What Is the Minimum Redundancy Pay? (Know Your Rights)

Check your potential redundancy pay

Statutory redundancy pay is calculated according to your length of service and your age. For example, if you’ve been working for 10 years and are 55 years old, you’ll receive £2,500 per month. If you’re under 25 years old, you won’t qualify for it.

Contractual redundancy pay is usually agreed upon during negotiations between employers and employees. This type of pay is calculated differently depending on whether you work full or part time. Full-time workers are paid less than those who work part time, and there are different rates for people over 40.

There’s a difference between statutory redundancy pay and contractual redundancy pay. You might think that statutory redundancy pay is always better because it’s guaranteed. However, contractual redundancy pay allows you to negotiate with your employer about what you want to receive.

Who can get statutory redundancy pay

Statutory redundancy pay is paid out to employees who lose their jobs due to circumstances outside their control. This includes redundancy payments for workers who are made redundant because their employer goes bust. However, it doesn’t include redundancies caused by industrial action or redundancy agreements.

If you’re self-employed, you won’t receive statutory redundancy pay. Instead, you’ll receive either income protection insurance or personal accident cover. You can also apply for statutory redundancy pay if you work part-time or do some freelance work.

Employees can claim statutory redundancy pay regardless of how long they’ve been working for their current employer. They must have had continuous employment for six months prior to being made redundant.

You can make a claim for statutory redundancy pay up to 12 weeks after you’ve lost your job. Your employer must notify the government within 14 days of making you redundant.

If you’re on a fixed-term contract

Fixed term contracts are used to make sure employees stick around long enough to complete projects. But what happens if the employee decides to leave? If you’ve signed up for a fixed term contract, you’ll receive statutory redundancy pay. This is money given to employees who resign or are fired without notice.

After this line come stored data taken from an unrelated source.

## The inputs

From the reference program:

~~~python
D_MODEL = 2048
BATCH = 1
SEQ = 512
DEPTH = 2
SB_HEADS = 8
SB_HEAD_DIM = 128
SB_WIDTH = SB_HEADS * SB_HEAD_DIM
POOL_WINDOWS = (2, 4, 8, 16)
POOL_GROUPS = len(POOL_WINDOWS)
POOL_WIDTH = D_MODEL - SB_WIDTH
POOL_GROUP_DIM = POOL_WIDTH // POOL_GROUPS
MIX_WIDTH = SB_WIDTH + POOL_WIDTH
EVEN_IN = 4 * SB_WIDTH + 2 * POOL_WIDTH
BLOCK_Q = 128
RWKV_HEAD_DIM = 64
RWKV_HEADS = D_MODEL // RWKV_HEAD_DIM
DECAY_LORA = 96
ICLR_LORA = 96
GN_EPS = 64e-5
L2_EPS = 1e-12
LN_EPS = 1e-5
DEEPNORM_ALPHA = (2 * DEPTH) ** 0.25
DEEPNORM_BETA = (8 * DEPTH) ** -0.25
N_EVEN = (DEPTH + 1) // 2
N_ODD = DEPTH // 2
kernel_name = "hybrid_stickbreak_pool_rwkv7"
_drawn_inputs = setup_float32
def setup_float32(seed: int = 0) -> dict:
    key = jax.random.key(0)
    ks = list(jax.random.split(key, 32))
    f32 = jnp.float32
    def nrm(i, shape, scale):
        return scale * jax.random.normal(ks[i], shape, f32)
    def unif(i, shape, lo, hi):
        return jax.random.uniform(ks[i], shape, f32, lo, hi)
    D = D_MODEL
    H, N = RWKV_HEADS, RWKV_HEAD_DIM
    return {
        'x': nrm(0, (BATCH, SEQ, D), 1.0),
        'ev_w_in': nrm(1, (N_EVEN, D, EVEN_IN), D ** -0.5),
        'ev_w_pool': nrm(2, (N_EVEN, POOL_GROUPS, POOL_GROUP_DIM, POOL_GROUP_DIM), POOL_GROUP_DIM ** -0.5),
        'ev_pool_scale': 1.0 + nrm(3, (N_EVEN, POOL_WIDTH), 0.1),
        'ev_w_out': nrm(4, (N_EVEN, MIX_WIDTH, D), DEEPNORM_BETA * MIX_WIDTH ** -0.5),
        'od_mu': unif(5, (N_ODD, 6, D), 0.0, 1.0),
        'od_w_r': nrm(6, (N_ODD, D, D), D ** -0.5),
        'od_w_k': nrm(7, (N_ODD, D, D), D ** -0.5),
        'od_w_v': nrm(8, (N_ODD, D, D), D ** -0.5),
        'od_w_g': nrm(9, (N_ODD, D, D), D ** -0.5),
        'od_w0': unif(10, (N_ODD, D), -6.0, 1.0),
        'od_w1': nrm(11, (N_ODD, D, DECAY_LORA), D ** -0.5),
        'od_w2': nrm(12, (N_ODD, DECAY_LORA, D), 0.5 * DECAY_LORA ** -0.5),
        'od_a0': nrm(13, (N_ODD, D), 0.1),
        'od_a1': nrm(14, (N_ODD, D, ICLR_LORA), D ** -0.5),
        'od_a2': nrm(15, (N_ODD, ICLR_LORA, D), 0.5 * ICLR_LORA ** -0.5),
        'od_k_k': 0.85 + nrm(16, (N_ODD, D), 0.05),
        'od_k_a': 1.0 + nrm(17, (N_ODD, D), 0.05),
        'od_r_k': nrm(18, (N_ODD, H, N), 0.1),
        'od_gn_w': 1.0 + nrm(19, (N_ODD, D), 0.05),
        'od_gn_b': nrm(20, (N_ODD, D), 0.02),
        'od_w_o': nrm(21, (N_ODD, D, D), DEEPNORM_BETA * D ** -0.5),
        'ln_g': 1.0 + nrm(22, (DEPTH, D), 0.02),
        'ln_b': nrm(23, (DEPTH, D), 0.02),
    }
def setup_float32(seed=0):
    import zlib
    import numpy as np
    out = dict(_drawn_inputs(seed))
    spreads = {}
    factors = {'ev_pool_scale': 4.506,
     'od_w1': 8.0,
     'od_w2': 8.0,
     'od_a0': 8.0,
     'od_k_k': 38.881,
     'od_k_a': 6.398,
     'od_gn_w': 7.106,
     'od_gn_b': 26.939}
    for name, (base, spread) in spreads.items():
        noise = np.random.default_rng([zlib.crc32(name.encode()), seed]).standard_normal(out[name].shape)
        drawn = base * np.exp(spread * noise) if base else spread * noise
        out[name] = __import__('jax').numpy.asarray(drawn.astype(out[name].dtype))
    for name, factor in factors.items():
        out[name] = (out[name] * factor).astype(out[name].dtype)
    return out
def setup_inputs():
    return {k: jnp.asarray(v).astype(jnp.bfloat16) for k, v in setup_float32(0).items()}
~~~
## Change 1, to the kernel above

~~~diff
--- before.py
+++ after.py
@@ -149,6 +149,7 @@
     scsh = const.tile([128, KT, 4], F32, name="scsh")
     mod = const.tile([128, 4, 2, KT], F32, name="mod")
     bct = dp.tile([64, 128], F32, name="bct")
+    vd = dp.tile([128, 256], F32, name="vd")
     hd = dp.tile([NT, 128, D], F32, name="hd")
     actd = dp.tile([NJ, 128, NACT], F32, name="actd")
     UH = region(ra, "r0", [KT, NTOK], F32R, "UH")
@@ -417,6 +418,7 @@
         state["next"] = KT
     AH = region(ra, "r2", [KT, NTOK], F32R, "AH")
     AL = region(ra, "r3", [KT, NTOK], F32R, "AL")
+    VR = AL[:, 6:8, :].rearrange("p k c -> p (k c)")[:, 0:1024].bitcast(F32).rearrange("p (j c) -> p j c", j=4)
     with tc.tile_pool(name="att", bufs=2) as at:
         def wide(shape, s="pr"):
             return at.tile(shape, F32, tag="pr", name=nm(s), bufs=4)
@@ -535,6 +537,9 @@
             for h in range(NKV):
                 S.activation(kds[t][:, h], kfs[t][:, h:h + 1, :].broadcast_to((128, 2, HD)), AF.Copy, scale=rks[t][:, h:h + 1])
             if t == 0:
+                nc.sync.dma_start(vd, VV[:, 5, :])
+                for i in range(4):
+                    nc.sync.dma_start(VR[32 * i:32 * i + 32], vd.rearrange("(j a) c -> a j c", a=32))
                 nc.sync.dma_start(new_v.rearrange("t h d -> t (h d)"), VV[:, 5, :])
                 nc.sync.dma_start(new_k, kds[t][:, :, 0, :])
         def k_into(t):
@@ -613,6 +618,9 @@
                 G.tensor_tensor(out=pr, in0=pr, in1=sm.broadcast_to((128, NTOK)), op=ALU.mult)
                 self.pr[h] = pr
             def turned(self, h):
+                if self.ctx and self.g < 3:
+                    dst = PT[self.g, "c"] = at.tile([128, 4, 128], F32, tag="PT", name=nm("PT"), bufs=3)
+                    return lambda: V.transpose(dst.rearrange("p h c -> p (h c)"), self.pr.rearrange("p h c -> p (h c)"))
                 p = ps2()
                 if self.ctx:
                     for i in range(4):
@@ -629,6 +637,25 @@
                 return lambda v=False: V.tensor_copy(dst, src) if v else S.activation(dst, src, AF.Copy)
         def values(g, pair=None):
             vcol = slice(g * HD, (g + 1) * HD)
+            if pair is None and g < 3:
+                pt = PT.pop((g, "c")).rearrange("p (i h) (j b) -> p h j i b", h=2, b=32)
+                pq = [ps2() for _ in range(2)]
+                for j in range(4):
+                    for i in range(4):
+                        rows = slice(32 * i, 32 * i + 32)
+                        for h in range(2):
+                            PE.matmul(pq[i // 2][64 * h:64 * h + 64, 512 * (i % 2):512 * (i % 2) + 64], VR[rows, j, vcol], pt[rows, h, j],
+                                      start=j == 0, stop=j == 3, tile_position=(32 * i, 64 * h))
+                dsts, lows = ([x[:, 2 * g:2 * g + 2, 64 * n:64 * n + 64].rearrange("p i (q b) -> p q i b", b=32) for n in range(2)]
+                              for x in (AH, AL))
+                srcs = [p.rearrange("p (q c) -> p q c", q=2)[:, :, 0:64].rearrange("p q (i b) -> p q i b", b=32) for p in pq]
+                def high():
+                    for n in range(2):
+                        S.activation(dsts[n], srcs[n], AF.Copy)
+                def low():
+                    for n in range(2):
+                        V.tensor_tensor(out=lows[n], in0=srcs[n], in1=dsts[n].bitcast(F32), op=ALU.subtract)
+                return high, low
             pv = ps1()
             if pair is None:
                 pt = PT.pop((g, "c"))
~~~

However, fixed term contracts aren’t necessarily permanent. They can be cancelled if the employer wants to rehire the employee later. So it makes sense to negotiate a flexible contract before you sign anything. You might find that you prefer working under a fixed term contract because you like being tied down to one project. However, you could end up regretting it once you realise how much easier it is to change jobs.

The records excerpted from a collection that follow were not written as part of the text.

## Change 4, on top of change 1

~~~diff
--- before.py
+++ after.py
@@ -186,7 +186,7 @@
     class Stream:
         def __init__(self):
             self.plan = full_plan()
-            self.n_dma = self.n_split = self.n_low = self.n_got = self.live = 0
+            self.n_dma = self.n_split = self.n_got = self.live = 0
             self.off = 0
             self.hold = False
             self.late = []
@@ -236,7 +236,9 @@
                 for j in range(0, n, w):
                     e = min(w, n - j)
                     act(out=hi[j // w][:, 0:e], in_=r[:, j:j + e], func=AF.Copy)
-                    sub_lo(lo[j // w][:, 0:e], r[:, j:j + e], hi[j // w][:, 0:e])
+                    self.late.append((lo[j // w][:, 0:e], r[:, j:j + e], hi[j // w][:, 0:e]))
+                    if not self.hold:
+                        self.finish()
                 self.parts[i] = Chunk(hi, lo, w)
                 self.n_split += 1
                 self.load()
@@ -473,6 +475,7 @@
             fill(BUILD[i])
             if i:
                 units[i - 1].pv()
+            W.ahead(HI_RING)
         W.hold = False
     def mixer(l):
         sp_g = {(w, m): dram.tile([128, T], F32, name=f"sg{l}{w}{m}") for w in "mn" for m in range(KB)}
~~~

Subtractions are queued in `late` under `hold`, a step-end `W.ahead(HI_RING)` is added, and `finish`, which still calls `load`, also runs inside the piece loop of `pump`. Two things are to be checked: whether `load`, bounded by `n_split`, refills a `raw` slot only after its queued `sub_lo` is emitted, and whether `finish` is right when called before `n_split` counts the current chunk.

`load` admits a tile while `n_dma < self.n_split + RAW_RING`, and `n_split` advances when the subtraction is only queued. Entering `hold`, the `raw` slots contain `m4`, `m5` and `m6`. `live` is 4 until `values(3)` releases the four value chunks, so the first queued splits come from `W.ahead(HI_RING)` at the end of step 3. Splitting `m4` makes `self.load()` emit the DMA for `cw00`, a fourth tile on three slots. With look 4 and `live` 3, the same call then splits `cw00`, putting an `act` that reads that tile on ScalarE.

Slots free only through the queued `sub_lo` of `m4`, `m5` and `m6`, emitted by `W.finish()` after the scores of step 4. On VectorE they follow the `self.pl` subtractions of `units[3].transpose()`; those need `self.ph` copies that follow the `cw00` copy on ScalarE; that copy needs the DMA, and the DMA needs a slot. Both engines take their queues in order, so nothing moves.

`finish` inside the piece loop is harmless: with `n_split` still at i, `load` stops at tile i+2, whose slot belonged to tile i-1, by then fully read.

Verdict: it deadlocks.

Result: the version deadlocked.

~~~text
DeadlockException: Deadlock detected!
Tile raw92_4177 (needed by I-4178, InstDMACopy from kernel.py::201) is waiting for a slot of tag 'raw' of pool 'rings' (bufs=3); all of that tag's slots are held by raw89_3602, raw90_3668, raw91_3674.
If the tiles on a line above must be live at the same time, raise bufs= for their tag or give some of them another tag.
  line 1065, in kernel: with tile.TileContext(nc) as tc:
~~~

Who is ineligible for statutory redundancy pay?

Statutory redundancy pay is payable to workers whose employers go bust. But it applies to fewer people than you might think. Here are some things you need to know about statutory redundancy pay.

1. How much does it cost?

The amount depends on how long you’ve been employed and what type of employment relationship you had. If you worked for a fixed term contract, you’ll receive less than someone working under a permanent contract. And if you work for a limited company, you’ll get less than someone working for a large company.

2. Who gets it?

You could be entitled to statutory redundancy pay if you lost your job because your employer went into liquidation, closed down, merged with another organisation or ceased trading. You don’t need to prove that you weren’t responsible for the failure of the firm – just that you didn’t cause it yourself.

3. What happens next?

If you’re owed money, you must claim it within six months of losing your job. However, you have up to three years to make a claim if you’re owed money under a different scheme. For example, if you lose your job due to redundancy, you can apply for payment under the Enterprise Management Incentive Scheme (EMIS). This covers payments made to employees who lose their jobs because of changes to the way the company operates.

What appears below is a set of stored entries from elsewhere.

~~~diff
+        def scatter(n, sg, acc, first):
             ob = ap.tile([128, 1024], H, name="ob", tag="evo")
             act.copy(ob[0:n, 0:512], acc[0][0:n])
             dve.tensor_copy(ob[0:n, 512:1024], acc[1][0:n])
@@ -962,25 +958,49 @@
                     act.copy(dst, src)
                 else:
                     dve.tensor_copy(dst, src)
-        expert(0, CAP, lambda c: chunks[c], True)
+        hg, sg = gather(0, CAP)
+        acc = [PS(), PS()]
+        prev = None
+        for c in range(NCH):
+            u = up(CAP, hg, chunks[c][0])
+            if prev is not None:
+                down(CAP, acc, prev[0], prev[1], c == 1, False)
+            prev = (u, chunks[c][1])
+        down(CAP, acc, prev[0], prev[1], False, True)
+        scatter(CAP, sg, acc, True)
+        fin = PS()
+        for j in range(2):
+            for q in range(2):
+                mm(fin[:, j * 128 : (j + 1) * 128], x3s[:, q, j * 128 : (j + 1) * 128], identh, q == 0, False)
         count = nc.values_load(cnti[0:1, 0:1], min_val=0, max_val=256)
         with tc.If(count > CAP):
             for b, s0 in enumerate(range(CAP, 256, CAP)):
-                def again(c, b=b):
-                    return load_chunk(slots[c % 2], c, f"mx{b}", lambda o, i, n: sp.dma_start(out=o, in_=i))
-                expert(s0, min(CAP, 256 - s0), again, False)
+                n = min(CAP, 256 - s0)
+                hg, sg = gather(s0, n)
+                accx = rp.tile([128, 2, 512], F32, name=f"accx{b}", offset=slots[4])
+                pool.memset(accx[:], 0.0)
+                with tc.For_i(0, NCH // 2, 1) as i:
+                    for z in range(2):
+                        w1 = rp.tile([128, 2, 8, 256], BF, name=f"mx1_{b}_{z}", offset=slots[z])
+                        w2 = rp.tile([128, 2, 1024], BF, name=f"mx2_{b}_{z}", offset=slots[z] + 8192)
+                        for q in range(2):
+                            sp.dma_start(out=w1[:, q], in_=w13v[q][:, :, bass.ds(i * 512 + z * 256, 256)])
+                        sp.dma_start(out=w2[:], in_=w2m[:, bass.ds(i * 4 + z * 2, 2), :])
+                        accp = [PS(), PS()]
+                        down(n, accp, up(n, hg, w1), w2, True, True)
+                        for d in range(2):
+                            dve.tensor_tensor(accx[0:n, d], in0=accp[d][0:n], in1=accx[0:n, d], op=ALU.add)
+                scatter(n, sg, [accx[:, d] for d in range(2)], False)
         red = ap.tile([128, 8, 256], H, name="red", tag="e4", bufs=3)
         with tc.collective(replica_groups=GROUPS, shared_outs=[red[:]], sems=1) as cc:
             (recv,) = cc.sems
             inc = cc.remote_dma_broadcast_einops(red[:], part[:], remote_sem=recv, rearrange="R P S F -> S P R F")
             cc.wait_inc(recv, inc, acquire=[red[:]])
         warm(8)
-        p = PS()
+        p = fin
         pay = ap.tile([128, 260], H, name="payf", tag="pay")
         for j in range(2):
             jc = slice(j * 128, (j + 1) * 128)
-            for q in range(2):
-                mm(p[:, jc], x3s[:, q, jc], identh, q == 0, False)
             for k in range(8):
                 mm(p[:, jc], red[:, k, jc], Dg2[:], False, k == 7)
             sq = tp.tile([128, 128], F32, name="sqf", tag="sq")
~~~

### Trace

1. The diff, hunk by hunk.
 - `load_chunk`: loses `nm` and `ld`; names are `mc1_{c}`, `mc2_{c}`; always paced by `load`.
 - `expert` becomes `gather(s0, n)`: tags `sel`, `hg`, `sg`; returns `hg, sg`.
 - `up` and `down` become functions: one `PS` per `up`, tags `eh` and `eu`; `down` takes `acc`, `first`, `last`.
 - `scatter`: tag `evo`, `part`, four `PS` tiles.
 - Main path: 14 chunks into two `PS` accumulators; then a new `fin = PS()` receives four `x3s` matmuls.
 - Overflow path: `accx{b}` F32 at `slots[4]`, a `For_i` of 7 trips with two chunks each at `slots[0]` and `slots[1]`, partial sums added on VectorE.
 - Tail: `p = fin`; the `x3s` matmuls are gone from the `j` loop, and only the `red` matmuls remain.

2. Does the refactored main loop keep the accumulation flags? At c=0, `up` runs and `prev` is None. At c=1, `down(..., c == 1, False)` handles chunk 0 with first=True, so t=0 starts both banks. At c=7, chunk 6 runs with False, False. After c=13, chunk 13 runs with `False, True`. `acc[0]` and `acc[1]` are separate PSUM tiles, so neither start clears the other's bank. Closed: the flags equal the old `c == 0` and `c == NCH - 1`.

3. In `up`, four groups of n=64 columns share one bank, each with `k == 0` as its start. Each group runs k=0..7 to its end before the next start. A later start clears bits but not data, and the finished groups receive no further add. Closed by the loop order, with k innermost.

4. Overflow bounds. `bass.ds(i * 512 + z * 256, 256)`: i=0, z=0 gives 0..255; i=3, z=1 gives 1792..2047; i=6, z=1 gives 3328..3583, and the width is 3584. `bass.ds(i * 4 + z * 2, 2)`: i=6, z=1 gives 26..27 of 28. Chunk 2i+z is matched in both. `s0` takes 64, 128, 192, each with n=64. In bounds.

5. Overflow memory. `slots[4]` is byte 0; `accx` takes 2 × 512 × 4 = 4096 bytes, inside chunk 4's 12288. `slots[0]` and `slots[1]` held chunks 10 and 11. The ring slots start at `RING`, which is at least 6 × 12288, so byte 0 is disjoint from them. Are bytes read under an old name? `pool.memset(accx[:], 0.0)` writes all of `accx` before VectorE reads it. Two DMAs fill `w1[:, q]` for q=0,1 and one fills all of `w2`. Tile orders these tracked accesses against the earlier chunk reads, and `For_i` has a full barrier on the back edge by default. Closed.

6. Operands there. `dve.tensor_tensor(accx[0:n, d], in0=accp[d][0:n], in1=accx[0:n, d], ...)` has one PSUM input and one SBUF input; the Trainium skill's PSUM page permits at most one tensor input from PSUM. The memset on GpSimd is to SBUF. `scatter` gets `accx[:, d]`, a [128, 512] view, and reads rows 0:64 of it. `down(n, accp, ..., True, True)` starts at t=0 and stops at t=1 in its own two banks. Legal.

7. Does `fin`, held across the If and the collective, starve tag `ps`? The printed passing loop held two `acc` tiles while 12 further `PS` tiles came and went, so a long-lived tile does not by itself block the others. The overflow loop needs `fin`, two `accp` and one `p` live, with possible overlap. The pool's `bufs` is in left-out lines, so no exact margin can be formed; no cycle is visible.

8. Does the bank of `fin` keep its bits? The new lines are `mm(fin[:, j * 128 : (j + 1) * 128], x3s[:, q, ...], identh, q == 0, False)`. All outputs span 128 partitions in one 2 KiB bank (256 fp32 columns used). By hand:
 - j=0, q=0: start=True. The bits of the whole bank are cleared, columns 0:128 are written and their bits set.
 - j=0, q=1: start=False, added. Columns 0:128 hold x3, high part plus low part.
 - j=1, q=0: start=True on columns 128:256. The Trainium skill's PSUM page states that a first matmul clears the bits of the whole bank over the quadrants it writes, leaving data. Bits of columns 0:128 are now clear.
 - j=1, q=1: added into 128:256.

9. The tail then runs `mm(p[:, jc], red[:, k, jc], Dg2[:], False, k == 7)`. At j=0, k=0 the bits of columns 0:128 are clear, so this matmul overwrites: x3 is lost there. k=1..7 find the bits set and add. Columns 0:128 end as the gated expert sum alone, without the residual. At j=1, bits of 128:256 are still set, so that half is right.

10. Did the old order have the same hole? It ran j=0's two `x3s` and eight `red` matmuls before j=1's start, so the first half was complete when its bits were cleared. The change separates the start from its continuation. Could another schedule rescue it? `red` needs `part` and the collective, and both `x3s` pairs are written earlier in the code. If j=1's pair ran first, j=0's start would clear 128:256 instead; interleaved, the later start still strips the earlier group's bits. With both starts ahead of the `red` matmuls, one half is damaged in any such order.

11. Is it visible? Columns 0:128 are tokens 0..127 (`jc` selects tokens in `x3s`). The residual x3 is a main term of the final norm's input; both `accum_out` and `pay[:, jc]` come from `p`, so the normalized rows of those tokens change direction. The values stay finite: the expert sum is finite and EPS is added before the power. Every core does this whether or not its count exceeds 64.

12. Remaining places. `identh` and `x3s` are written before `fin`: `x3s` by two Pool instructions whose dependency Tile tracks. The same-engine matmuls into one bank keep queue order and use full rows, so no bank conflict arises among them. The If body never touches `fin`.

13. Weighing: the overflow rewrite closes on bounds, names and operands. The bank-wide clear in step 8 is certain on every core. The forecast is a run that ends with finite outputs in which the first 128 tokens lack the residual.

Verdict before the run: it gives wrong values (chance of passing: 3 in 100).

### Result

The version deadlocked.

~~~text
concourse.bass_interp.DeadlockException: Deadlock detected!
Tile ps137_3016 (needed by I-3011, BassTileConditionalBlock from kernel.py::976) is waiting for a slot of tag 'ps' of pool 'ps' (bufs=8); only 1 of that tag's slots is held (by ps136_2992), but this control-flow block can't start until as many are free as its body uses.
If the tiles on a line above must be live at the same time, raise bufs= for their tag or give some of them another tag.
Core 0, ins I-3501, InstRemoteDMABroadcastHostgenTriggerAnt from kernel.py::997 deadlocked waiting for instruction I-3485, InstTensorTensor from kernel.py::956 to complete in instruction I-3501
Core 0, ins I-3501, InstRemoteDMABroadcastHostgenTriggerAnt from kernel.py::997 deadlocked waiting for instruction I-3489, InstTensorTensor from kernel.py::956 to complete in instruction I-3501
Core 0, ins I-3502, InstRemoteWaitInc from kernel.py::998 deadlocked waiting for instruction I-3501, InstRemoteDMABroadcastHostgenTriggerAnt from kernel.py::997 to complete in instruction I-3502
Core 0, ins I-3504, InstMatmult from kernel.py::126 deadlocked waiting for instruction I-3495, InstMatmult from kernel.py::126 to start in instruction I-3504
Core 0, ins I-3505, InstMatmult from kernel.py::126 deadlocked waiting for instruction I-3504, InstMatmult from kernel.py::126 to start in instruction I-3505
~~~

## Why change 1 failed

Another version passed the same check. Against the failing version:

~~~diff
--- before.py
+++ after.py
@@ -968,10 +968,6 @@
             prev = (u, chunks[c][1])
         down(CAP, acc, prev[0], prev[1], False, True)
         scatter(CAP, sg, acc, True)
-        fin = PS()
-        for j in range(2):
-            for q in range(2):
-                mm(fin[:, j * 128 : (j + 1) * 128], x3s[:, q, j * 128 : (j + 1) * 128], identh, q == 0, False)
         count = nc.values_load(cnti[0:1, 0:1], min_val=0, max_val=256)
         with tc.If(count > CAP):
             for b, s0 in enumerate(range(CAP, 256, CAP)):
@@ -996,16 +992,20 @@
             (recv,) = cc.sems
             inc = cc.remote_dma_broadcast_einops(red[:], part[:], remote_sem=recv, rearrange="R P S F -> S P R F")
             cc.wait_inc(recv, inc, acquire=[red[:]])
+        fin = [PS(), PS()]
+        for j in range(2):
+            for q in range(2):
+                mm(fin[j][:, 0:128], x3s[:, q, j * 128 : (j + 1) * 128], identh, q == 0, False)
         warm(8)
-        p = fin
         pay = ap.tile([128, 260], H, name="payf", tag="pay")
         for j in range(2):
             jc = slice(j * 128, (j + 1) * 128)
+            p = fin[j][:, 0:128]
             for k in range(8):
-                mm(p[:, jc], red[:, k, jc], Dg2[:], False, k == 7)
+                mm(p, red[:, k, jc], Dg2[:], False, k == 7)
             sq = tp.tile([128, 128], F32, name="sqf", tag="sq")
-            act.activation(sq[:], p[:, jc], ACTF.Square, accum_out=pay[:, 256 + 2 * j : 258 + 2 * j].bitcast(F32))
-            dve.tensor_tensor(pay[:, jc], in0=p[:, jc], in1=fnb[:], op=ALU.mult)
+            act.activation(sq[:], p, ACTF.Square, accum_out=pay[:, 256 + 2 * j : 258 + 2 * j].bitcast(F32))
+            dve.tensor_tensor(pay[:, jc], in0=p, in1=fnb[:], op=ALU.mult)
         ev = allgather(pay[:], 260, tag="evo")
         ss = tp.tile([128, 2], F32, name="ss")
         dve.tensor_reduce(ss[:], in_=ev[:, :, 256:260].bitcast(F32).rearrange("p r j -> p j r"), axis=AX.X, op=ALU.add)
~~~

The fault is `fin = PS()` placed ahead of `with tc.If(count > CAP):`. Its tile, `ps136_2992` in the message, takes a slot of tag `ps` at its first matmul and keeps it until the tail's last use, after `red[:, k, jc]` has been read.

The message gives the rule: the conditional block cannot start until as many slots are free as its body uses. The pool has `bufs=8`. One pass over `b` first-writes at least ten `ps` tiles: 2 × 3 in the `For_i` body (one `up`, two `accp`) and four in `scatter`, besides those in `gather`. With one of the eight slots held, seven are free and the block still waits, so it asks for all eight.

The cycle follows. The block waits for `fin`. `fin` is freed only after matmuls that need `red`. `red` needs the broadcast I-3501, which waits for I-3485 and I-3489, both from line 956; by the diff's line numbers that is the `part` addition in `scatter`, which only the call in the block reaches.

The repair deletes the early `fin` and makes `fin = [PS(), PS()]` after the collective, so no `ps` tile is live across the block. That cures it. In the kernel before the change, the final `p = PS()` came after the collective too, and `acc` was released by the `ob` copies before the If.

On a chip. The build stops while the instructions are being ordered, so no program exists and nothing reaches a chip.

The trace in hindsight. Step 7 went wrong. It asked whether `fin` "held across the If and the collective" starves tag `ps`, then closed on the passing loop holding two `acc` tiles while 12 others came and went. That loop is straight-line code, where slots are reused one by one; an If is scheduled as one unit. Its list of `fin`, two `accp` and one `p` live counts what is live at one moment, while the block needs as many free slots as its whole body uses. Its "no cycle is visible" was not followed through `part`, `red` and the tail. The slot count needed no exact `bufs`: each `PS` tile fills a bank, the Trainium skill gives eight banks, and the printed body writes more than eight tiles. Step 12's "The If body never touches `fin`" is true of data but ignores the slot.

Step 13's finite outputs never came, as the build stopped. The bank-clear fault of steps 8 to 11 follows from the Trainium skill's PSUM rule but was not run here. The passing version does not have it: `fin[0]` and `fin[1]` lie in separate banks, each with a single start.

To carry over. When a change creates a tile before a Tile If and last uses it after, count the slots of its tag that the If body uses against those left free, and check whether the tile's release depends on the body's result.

When you could lose your right to statutory redundancy pay

Statutory redundancy pay is paid out to workers who are made redundant or laid off by their employers. This money is designed to help people cope financially during a difficult period. However, there are some circumstances where it could be lost. Here we look at what happens if you reject an alternative job offered by your employer.

If you accept an alternative job and later decide that you don’t want it, you could lose your entitlement to statutory redundancy pay. This might happen because you didn’t give enough notice to your previous employer, or because you didn’t tell them about the new job.

You could also lose your right to statutory pay if you refuse an alternative job that is similar to your old role. For example, if you’re a teacher and you decline a teaching post in another school district, you won’t qualify for statutory redundancy pay.

How much legal redundancy pay you can receive

Statutory redundancy pay is paid under the Employment Rights Act 1996. It is designed to compensate employees for losing their job due to a change in circumstances outside their control. This could include redundancy, retirement, illness, death or moving house.

The amount of statutory redundancy pay depends on whether you worked full or part time, had a fixed term or permanent contract and what you earned while working for the employer.

For example, if you worked full time and had a fixed term contract, you might get £4,500 per annum. If you worked part time and had a fixed contract, you might get up to £2,000 per annum. If your contract was permanent and you had been earning over £15,000 per annum, you might get up t…

If you are between 17 and 21 years old,

Your employer must give you a “minimum amount of redundancy money” if you are aged 17 or over. This applies even if you don’t work full-time hours. You’ll usually get around £2,400 per month – enough to cover rent and bills. If you are under 18, your parents must provide it.

Your employer must tell you in writing about what redundancy payments you will receive. They must also explain why you won’t get any more pay.

If you are between 22 and 40 years of age,

Your employer must give you redundancy payments if you reach certain ages. If you are over 40, you don’t qualify for redundancy pay under EU law. But it doesn’t matter whether you’re young or old – your employer must tell you about the amount of redundancy pay you’ll receive. You can use our online tool to work out how much you could earn.

The government says employers must tell workers about their redundancy pay in writing within 14 days of making a decision to make redundancies. This includes giving employees a written statement explaining why they won’t be offered employment. Employees must be given at least 28 working days’ notice of redundancy, although some companies may legally offer less than this. They must also be told about their entitlement to statutory redundancy pay.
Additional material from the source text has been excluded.